The skepticism towards other faiths and practices, as evidenced in the reports of doctors Fisch and Hey, is illuminated by an image I encountered in the museum in Gerlingen (a former hotspot of pietism near Stuttgart, Germany).

Image 1 illustrates the pietist “broad and narrow path”, symbolizing the divergent paths of spiritual redemption and destruction. The painting shows a broad path, which leads to “death and damnation”, and a narrow and steep path towards “life and bliss”. While the broad path contains illustrations of various sins and vices, including adultery, theft, violence, gambling, and drinking, the decisive factor that determines whether one is on the path to hell or to heaven is written across the central signpost: Only those who believe in Jesus Christ will see eternal life. Such an image is emblematic of the pietist influence on missionary work, which operated on a dichotomy between salvation and damnation. The pietist image here symbolizes more than a religious doctrine; it encapsulates an institutional worldview that positioned European Christianity as the sole path to salvation. This framework governed the BM doctors like Hey, whose disdain for indigenous practices was not just personal but reflected an institutionalized belief that traditional beliefs led to spiritual ruin. This moralistic attitude was mirrored in the views of the missionaries toward the people of Ghana, whom they believed “were in error with their idols.” With this idea rooted in pietism, the question that arises is “How do we know what we know is true?” This calls for critical reflection on the implications of one’s own beliefs at the expense of understanding and respecting the spiritual paths of others.

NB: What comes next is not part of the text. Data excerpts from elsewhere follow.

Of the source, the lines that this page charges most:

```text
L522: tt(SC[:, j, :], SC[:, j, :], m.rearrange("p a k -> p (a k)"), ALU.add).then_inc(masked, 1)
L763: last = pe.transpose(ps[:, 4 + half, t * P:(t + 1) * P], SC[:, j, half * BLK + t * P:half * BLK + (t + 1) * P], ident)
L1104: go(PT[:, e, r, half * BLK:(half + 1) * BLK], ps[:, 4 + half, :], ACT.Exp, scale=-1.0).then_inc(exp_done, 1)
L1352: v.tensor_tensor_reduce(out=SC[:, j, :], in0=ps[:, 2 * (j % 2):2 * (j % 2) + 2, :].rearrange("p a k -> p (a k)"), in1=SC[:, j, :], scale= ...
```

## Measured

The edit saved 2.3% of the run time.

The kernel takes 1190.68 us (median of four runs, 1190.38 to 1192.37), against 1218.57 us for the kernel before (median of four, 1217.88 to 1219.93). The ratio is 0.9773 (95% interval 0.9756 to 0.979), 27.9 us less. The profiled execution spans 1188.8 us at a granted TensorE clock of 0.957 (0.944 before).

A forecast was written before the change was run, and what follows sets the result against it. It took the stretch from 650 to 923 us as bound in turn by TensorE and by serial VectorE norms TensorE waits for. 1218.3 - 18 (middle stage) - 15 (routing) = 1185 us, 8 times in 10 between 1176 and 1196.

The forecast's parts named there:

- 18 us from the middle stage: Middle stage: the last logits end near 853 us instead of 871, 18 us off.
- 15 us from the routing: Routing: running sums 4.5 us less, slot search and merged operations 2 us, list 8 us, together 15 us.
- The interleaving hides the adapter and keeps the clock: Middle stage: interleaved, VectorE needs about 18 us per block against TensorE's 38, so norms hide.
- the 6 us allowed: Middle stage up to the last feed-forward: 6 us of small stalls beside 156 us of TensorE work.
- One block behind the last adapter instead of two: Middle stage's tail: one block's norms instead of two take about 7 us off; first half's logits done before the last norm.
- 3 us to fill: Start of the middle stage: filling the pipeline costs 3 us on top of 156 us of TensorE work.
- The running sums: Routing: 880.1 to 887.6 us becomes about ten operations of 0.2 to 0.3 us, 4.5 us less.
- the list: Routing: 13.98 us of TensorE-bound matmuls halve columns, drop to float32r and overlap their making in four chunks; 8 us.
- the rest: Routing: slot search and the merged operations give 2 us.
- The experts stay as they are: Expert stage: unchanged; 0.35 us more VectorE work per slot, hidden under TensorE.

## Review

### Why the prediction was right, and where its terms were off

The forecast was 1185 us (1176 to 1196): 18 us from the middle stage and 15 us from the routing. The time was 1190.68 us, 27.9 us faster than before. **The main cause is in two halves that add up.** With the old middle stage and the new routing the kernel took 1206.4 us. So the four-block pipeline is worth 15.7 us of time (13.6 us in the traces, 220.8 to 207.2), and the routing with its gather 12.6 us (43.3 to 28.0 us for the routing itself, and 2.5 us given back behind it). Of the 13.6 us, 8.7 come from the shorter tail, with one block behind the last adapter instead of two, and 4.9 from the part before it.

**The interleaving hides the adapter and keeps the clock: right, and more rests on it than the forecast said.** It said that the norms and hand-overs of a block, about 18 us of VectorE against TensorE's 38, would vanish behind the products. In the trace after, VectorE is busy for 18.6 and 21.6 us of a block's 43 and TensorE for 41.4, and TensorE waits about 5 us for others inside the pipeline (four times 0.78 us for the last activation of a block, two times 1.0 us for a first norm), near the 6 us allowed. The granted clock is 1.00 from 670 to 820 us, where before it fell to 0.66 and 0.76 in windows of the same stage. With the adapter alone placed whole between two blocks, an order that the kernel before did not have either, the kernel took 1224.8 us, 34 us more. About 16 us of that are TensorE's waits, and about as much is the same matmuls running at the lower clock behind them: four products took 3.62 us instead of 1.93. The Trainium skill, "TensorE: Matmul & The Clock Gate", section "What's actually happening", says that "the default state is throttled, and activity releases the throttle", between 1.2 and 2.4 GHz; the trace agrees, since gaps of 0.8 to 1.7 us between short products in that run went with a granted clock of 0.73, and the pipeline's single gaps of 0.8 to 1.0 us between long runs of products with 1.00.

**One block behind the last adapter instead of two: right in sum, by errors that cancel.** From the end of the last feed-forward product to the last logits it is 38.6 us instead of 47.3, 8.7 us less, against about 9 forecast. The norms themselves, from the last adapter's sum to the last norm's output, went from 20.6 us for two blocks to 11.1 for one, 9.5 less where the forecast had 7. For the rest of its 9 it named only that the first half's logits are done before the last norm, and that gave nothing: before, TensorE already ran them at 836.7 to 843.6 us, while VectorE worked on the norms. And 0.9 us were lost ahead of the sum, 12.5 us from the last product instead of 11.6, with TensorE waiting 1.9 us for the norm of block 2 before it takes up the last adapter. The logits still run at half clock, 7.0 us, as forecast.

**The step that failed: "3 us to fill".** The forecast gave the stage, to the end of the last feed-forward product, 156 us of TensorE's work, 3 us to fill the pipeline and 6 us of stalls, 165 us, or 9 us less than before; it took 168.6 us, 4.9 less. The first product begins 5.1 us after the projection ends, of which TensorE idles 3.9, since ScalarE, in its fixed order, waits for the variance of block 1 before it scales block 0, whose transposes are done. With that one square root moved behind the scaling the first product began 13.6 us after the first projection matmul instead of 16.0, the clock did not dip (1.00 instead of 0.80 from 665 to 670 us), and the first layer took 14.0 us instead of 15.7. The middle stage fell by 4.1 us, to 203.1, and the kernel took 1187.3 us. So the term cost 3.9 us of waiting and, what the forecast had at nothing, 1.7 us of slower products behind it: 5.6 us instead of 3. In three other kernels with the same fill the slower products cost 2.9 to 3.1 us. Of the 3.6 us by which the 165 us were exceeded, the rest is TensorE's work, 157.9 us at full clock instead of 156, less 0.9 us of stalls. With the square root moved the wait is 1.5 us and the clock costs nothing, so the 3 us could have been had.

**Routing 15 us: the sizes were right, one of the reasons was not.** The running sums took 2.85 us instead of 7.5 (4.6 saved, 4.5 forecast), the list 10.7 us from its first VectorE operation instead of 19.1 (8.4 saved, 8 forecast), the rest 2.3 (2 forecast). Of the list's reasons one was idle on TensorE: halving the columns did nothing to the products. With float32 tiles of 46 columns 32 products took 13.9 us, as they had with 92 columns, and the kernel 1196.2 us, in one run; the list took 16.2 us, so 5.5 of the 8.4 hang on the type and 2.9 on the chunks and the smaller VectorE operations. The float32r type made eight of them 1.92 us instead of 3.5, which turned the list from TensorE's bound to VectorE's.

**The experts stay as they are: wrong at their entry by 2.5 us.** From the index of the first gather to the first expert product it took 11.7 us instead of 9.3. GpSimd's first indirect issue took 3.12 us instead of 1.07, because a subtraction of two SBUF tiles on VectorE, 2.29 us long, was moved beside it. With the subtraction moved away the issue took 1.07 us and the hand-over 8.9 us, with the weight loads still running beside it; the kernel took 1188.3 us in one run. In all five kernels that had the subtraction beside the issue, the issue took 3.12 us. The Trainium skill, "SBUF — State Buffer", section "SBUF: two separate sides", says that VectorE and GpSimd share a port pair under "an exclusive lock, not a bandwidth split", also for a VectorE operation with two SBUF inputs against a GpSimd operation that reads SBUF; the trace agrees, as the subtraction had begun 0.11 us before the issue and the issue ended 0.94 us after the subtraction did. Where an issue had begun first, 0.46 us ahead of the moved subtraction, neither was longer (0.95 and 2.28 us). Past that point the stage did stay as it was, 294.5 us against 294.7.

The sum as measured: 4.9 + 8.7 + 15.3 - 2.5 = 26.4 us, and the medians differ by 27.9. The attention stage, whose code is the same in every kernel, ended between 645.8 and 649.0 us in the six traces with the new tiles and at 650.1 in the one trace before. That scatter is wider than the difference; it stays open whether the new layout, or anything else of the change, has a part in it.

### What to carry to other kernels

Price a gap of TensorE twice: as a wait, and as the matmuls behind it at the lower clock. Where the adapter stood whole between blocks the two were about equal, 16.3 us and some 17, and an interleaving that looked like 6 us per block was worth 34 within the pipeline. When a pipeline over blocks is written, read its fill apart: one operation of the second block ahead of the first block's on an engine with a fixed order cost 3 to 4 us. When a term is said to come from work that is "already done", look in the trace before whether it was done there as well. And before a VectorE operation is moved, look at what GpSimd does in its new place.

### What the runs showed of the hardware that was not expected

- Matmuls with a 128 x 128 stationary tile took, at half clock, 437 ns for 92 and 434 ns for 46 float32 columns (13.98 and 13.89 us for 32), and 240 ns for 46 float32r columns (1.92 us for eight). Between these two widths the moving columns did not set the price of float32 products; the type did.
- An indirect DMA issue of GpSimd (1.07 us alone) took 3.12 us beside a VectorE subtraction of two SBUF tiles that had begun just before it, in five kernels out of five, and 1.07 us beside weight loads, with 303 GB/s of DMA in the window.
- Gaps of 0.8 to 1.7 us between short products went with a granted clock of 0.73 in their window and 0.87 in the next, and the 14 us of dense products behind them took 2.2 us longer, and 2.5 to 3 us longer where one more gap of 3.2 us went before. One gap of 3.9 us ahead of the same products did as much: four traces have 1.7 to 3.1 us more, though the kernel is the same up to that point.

Conclusively, in my exploration of the BM doctors and the indigenous people of Ghana, I am struck by these two primary threads: the disdainful opinion of the BM medical doctors and the path to salvation offered through Christianity which seem at first to diverge. Yet on a closer examination, they reveal the larger institutional framework within which BM’s pietist values and medical agendas were constructed. Through this research project, I have come to understand that the question “How do we know what we know is true?” is more relevant than ever. It challenges us to scrutinize the assumptions underlying our beliefs and practices, both past and present. Yet, it is also another reminder of the complexities of cultural and religious exchanges where narrow-mindedness can either hinder understanding or open avenues for meaningful dialogue.
Personally, this research project has reaffirmed my belief that true knowledge arises from a willingness to question, to engage in open-minded exploration. It is only through such an approach that we can move beyond the limitations of exclusivity towards a more inclusive and respectful appreciation of humanity.